A Russian protester at the mercy of Italian “justice”

Oleg Vorotnikov of the Voina art group has been arrested in Italy on a Russian Interpol warrant and could be extradited to Russia.

I hope he gets the best Italian lawyer specializing in extradition and immigration. A strong case can be made that no member of Voina can expect a fair trial in Russia, as made clear by the sham trial of another performance group, Pussy Riot, in 2013.

Unfortunately, Vorotnikov could be classified an anarchist of sorts, and Italy’s military police, the Carabinieri, as well as its prosecutors and generally prosecutor-friendly judges, seem to wholeheartedly hate anarchists. I don’t know if it is related to the bloody 2001 anti-globalization protests in Genoa or some earlier excesses, but here’s a recent example.

In 2007, the Carabinieri arrested six anarchists active in the environmental movement in Spoleto in Umbria. (Alexander Blok’s poem, A Girl from Spoleto, comes to mind for a split second.) They were accused of forming a subversive (i.e., terrorist) association, held without charge for many months (even Russian laws do not allow that, but precautionary detention is routinely overused in Italy), sentenced to prison terms by a first-instance court and acquitted of some but not all charges by an appellate court, whose ruling has been recently finalized by Italy’s supreme court.

It means that the alleged leader of the “subversive organization”, Michele Fabiani, although acquitted of terrorism, is now in prison serving a term of two years and four months for spraying graffiti and damaging the windshield wipers of a bulldozer.

Interestingly, the Carabinieri sting against the “terrorists” – none of whom owned any arms at all – was not only indecently named “Operation Brushwood” but was led by General Gianpaolo Ganzer, later convicted of drug trafficking and sentenced to 14 and five (on appeal) years in prison but never suspended from active duty during his trials and appeals.

I learned about the case accidentally, from this thread on Injustice Anywhere Forum.

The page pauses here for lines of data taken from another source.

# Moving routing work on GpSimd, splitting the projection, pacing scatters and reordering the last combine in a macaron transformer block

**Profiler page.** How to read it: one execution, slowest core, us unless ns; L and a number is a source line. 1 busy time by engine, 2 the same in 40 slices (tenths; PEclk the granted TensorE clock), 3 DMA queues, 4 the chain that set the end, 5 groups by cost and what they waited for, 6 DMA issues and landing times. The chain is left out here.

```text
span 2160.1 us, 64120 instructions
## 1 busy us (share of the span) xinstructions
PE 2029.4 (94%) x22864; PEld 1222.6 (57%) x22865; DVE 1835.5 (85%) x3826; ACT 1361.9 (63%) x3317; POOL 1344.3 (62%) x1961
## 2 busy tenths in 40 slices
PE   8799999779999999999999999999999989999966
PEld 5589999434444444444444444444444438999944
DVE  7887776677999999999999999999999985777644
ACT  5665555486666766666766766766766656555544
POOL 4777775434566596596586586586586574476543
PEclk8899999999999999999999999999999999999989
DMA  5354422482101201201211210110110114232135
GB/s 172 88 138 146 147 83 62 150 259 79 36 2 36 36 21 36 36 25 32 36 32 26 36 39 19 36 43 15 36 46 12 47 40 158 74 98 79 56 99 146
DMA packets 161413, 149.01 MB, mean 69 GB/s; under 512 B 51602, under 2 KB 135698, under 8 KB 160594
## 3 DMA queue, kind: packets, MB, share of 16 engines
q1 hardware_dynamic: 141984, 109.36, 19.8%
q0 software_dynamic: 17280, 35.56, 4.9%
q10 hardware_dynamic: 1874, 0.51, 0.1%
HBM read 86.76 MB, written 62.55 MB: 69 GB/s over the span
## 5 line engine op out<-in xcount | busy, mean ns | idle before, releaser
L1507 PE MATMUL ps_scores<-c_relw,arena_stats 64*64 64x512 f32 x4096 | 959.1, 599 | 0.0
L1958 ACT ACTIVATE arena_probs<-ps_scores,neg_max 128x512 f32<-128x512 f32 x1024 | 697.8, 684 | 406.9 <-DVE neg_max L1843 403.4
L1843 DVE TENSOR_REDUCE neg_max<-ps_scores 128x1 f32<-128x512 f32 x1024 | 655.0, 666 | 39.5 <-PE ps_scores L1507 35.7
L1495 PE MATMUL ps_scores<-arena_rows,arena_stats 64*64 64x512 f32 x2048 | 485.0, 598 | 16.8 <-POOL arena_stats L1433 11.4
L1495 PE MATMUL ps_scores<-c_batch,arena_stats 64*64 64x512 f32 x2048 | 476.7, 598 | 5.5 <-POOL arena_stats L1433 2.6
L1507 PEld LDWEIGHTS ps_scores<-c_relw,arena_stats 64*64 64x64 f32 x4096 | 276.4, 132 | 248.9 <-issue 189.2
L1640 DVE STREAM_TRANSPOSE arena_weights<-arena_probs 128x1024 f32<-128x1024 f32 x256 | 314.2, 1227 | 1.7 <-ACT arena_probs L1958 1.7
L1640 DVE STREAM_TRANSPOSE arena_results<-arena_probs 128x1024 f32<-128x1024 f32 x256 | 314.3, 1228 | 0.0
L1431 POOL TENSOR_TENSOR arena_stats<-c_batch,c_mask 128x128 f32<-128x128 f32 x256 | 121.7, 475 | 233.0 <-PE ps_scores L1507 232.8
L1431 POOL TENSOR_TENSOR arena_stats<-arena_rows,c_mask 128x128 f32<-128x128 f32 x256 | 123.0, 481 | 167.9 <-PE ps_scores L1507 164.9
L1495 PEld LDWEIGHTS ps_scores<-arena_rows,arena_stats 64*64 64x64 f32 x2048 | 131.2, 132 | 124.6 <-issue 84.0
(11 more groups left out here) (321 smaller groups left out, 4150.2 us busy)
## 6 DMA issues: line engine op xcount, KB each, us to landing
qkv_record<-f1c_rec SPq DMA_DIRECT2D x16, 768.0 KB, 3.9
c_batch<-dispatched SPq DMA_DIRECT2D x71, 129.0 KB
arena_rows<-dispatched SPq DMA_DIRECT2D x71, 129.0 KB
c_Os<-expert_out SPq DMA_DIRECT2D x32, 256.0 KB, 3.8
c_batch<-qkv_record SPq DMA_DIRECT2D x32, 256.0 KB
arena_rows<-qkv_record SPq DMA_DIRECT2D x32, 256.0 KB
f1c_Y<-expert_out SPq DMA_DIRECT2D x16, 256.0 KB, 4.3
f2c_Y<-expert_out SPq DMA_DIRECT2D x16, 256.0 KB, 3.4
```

It turned out that two actors in the Fabiani case had covered themselves in infamy in the Knox-Sollecito Prozess. Manuela Comodi, Fabiani’s prosecutor, played an active role as a co-prosecutor in the Knox-Sollecito trials in 2009-11. Judge Giancarlo Massei, who sentenced Fabiani to 28 months in prison, authored the absurd “motivations report” against Knox and Sollecito in 2010. Nina Burleigh devoted some space to Fabiani in her book on Knox, The Fatal Gift of Beauty.

It gets even better. There are reasons to believe that Rudy Guede, the sole killer of British student Meredith Kercher, was a police informant and broke into the office of Paolo Brocchi in October 2007 (the break-in is a well-documented fact) to steal not just something of value, but specifically files relevant to Michele Fabiani’s defense. Nina Burleigh wrote it off as a conspiracy theory but I wouldn’t be so sure.

3 Comments

  1. And it looks like this same Italian justice system is currently rehabilitating Silvio Berlusconi. Still, we were lucky Berlusconi wasn’t in power when the Ukraine crisis broke out. It’s probably too late in the day to ride to the assistance of his friend Putin now.

    • Berlusconi is still a puzzle to me. A politician of his background – a self-made member of the business elite – would be expected to be pro-Atlantic like prominent members of his coalition, not pro-Putin. A left-leaning politician like President Napolitano or foreign minister Federica Mogherini may be a natural Putin ally but Berlusconi’s logic in embracing Putin must have been sheer opportunism or populism.

      By the way, Edward Lucas has been tweeting against Mogherini’s appointment as EU foreign policy commissioner. One alternative until Renzi’s official endorsement of Mogherini was Emma Bonino, a US- and Israel-friendly libertarian politician who was appointed to her first EU post by Berlusconi in 1995 but later parted ways with him.

      On the legal side, Berlusconi tried to reform the criminal justice system twice, aiming to do the right thing for the wrong reasons. The proposed changes would have sped up trials and provided more protections for the accused but Berlusconi’s motives for the reforms were so transparently self-serving that they did not receive the strong public support they deserved if considered on their merits alone.

      When Berlusconi was sentenced in Milan to seven years for paying for sex with a 17-year-old and for calling the police to have the girl released after she was detained for theft, it looked like vindictive overreaction from the judiciary. We’ll see how it goes, but the other sentence, finalized by the supreme court last year, four years and a ban on public office for two, should be enough to keep him out until he’s past 80.

      • Thanks for that. The last thing I read about Berlusconi was right at the end of Christopher Duggan’s The Force of Destiny: Italy Since 1796. By the time I got round to Silvio I was so exhausted by reading about all the corruption under Andreotti et al that my brain couldn’t take much more in.

        One day I’ll steel myself and read a full-length bio of Signor Bunga Bunga.